> Your goal:
Look through the entries below and extract exactly the lines from the one containing "Two blocks in" through the one containing "The program is", ends included.

(Items listed in a dataset)
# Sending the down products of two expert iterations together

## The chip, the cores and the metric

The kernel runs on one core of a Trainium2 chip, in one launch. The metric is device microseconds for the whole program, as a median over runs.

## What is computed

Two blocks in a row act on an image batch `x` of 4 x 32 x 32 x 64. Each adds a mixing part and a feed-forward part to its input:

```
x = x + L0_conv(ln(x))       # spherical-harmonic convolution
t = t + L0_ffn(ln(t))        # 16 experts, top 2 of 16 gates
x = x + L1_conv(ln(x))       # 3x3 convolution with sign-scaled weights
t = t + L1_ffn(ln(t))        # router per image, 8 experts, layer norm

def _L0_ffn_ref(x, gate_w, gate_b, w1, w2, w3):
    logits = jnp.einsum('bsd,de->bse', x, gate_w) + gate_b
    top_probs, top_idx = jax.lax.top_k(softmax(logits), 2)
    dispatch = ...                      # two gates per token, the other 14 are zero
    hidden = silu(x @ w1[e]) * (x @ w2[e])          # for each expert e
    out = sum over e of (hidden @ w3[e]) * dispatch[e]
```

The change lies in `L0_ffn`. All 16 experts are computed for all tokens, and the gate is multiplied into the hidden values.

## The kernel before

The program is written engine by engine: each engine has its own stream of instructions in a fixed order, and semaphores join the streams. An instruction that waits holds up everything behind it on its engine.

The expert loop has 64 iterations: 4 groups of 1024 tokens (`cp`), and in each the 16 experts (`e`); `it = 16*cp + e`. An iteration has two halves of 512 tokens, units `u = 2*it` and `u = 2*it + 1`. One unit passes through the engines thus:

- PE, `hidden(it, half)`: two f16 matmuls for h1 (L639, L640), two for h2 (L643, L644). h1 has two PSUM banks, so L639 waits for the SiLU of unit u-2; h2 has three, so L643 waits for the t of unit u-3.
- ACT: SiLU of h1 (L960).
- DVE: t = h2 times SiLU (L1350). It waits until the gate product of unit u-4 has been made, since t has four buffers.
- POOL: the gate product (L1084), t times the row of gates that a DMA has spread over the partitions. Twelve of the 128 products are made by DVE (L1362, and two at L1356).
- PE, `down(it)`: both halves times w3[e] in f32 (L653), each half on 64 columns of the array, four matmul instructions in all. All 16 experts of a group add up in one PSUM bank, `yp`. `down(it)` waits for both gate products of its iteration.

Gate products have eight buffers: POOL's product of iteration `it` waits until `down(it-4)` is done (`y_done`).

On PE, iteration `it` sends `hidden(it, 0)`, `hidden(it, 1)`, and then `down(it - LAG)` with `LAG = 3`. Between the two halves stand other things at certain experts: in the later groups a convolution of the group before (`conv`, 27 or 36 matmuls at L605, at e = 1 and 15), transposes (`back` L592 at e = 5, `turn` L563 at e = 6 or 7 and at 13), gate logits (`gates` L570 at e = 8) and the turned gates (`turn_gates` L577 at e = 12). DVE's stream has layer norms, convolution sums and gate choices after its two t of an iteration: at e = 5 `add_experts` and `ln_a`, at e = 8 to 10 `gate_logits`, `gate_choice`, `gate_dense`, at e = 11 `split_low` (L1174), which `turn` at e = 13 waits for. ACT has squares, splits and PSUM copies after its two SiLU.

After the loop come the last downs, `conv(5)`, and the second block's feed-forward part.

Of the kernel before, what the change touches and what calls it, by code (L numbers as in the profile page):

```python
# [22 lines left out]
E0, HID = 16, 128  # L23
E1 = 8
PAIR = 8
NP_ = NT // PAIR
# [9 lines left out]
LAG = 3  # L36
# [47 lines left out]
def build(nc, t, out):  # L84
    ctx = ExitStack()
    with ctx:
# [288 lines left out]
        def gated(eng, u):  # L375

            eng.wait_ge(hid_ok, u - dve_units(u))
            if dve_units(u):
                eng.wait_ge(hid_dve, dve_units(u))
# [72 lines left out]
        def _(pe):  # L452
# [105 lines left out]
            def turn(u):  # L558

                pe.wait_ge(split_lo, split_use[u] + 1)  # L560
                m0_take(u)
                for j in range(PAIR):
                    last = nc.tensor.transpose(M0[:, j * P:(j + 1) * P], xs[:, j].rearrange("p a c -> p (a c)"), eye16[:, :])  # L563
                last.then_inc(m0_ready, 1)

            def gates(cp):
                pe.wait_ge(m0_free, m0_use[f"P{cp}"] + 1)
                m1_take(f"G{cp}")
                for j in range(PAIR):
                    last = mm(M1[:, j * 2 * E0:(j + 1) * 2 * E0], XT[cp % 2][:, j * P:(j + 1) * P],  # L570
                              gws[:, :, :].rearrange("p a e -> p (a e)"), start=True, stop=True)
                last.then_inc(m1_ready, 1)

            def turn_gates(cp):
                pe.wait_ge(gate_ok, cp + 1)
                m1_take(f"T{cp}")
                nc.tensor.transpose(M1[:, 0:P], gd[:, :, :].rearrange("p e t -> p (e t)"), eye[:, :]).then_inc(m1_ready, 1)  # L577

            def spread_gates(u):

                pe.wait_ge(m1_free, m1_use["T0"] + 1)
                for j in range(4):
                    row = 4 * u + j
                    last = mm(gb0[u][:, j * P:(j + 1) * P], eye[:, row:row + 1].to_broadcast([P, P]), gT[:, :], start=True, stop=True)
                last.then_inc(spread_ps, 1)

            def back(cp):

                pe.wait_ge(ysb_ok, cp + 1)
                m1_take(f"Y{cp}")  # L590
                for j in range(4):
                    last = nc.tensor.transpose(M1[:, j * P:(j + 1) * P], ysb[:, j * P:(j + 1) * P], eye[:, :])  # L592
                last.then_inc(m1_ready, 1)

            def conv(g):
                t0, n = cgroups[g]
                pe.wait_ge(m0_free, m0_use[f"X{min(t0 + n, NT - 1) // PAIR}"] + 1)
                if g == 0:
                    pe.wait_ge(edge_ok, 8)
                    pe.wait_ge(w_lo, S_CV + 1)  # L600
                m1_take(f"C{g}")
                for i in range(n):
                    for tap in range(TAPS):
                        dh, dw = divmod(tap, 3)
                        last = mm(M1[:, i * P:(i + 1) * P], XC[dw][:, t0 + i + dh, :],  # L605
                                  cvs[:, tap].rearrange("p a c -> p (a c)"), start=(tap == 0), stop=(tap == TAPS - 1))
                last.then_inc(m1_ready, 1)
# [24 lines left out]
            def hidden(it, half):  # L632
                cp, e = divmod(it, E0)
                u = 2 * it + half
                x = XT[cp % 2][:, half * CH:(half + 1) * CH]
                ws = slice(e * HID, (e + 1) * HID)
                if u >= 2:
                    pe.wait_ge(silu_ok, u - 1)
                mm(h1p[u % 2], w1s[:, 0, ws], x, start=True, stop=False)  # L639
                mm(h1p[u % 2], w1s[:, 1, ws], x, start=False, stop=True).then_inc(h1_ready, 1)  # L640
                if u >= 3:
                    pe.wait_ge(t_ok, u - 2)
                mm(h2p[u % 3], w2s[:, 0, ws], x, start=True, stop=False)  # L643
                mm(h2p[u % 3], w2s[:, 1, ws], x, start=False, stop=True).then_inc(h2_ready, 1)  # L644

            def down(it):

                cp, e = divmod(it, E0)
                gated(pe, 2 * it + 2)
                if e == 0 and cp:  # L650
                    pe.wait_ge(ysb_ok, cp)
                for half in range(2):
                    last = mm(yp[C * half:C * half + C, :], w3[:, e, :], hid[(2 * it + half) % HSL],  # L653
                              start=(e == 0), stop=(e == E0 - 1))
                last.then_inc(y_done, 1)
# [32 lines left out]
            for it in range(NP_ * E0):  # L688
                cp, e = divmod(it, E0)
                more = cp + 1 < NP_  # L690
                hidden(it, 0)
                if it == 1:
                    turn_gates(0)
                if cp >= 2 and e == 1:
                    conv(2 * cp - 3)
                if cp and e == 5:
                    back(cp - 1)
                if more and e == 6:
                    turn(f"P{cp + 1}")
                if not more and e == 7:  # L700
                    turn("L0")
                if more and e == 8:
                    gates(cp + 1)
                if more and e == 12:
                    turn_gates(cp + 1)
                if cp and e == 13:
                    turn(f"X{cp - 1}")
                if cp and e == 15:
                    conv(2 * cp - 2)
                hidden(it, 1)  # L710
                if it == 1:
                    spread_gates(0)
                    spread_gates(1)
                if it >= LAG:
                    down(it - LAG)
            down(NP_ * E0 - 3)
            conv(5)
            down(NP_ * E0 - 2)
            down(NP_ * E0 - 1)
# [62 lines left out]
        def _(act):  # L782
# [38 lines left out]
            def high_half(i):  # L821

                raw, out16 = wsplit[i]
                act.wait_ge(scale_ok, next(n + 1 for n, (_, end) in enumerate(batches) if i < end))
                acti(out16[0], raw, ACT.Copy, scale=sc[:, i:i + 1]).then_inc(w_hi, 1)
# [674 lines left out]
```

> Expected answer:
Two blocks in a row act on an image batch `x` of 4 x 32 x 32 x 64. Each adds a mixing part and a feed-forward part to its input:

```
x = x + L0_conv(ln(x))       # spherical-harmonic convolution
t = t + L0_ffn(ln(t))        # 16 experts, top 2 of 16 gates
x = x + L1_conv(ln(x))       # 3x3 convolution with sign-scaled weights
t = t + L1_ffn(ln(t))        # router per image, 8 experts, layer norm

def _L0_ffn_ref(x, gate_w, gate_b, w1, w2, w3):
    logits = jnp.einsum('bsd,de->bse', x, gate_w) + gate_b
    top_probs, top_idx = jax.lax.top_k(softmax(logits), 2)
    dispatch = ...                      # two gates per token, the other 14 are zero
    hidden = silu(x @ w1[e]) * (x @ w2[e])          # for each expert e
    out = sum over e of (hidden @ w3[e]) * dispatch[e]
```

The change lies in `L0_ffn`. All 16 experts are computed for all tokens, and the gate is multiplied into the hidden values.

## The kernel before

The program is written engine by engine: each engine has its own stream of instructions in a fixed order, and semaphores join the streams. An instruction that waits holds up everything behind it on its engine.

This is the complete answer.